_What to work on_. Reproduce every line in the material below that holds "over".

Content starts

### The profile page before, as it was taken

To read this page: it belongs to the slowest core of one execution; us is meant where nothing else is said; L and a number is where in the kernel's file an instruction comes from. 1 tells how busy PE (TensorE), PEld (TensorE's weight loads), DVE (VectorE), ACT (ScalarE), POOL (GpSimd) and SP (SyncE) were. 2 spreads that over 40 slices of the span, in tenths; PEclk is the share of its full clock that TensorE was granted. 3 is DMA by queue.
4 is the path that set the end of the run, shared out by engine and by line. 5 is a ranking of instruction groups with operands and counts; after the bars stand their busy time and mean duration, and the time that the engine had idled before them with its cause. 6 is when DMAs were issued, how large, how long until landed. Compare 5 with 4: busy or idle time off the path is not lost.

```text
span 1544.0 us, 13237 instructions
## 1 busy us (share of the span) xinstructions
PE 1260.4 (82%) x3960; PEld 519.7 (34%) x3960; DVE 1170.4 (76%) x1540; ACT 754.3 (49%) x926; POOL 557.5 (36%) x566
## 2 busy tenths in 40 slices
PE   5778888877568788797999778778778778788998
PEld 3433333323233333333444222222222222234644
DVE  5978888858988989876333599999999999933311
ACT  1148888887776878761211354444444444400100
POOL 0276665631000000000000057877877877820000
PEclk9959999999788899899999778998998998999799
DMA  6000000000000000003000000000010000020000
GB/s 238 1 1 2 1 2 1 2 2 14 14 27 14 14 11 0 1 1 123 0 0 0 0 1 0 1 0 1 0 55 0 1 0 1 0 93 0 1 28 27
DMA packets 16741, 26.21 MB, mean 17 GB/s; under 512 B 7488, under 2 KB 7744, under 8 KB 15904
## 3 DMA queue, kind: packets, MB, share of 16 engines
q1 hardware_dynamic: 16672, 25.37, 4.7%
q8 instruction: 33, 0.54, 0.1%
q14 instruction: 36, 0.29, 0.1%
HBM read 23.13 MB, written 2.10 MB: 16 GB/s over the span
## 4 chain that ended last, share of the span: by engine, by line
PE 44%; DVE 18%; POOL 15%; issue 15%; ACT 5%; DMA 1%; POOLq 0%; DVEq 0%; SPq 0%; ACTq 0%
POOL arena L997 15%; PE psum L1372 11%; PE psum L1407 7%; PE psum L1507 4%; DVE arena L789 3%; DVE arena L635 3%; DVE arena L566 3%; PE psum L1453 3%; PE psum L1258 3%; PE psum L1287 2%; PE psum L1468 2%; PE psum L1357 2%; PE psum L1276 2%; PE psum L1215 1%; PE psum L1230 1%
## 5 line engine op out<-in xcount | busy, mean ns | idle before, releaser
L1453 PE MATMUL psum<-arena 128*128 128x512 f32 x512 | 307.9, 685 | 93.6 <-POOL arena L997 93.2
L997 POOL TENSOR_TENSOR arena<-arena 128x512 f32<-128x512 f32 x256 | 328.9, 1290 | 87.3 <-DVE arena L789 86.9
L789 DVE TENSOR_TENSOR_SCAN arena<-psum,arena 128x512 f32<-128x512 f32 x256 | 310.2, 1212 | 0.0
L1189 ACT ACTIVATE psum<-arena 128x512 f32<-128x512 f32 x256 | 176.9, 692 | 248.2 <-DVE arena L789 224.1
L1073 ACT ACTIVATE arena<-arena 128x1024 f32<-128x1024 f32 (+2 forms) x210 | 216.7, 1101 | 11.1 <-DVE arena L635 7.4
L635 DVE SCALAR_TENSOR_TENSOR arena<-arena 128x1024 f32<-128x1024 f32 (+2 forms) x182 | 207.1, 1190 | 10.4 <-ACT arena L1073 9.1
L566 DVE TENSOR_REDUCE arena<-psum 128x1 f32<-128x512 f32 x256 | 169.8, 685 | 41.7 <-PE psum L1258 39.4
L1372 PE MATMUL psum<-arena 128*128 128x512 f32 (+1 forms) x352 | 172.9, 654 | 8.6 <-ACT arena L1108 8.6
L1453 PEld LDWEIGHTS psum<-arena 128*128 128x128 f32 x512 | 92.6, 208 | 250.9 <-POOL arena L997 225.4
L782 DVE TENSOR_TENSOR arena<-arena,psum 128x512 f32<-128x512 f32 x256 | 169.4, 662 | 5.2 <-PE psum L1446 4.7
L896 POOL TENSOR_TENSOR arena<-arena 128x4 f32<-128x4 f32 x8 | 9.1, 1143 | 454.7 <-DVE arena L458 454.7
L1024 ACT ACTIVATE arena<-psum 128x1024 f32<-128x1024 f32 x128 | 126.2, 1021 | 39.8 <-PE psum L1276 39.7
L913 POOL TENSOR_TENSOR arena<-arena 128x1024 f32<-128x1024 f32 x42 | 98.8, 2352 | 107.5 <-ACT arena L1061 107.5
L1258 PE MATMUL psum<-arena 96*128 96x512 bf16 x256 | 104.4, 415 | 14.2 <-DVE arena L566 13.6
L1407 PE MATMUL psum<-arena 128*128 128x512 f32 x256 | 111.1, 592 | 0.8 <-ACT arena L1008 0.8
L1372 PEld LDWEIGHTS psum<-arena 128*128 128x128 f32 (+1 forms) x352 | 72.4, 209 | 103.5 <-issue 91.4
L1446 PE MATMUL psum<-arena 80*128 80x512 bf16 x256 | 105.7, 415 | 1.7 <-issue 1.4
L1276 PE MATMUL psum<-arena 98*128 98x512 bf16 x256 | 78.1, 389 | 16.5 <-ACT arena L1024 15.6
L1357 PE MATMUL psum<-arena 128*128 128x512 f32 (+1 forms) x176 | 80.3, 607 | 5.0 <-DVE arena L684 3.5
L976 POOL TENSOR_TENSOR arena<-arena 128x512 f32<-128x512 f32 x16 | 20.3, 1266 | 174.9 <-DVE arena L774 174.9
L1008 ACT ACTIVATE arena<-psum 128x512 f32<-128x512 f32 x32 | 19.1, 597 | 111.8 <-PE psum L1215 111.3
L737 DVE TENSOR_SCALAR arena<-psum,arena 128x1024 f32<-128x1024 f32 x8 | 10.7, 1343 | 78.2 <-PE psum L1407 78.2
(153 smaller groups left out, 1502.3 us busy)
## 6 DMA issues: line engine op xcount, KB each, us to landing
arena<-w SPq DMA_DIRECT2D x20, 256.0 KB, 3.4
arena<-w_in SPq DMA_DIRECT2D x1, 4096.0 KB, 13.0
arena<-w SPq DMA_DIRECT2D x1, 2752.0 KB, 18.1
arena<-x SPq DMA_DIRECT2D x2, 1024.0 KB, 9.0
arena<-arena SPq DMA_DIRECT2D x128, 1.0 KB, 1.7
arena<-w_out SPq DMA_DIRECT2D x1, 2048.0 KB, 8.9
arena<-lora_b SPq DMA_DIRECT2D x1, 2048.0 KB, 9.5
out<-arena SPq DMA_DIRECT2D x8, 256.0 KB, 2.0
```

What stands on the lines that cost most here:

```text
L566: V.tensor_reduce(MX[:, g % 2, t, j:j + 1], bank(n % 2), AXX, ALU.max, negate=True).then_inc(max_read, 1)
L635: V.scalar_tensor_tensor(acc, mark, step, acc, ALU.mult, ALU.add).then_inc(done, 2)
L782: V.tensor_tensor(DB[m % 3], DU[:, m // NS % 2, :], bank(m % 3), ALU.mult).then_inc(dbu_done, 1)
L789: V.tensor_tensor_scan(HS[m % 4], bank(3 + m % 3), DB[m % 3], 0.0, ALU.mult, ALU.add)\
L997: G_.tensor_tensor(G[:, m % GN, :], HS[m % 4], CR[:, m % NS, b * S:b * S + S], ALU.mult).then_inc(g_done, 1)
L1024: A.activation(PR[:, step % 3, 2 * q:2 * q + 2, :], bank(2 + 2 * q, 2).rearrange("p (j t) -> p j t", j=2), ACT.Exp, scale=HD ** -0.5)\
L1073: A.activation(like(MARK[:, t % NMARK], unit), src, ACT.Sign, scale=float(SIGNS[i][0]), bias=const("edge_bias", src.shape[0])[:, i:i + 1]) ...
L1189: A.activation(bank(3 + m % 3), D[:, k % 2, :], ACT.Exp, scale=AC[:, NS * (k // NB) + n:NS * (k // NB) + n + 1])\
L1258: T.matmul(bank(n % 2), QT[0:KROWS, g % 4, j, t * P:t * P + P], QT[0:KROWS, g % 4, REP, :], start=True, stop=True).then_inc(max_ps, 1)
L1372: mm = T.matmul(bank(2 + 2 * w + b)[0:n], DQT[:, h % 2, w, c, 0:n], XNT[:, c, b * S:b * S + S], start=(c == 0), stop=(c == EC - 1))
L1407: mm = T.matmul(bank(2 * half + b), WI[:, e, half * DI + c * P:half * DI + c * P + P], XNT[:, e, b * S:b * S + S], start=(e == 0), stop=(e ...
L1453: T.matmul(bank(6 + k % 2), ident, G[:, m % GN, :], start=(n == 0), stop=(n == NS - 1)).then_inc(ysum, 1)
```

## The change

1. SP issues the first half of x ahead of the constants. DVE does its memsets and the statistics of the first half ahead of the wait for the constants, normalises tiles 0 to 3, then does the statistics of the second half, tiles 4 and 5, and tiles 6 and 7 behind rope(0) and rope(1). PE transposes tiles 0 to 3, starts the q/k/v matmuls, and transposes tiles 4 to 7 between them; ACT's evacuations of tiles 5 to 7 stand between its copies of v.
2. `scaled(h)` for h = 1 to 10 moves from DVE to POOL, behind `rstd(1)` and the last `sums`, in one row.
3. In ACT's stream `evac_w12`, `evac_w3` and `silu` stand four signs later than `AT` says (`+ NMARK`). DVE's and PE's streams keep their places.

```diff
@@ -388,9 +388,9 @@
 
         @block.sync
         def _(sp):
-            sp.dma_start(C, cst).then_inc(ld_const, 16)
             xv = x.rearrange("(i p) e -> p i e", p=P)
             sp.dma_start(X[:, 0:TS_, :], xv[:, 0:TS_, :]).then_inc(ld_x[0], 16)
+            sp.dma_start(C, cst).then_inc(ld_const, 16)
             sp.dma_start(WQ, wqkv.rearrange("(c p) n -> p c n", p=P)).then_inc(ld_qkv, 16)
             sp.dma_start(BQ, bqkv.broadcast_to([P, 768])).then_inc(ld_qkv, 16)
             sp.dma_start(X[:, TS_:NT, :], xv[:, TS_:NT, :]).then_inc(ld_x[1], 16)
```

Content ends

_Solution below_.
To read this page: it belongs to the slowest core of one execution; us is meant where nothing else is said; L and a number is where in the kernel's file an instruction comes from. 1 tells how busy PE (TensorE), PEld (TensorE's weight loads), DVE (VectorE), ACT (ScalarE), POOL (GpSimd) and SP (SyncE) were. 2 spreads that over 40 slices of the span, in tenths; PEclk is the share of its full clock that TensorE was granted. 3 is DMA by queue.
HBM read 23.13 MB, written 2.10 MB: 16 GB/s over the span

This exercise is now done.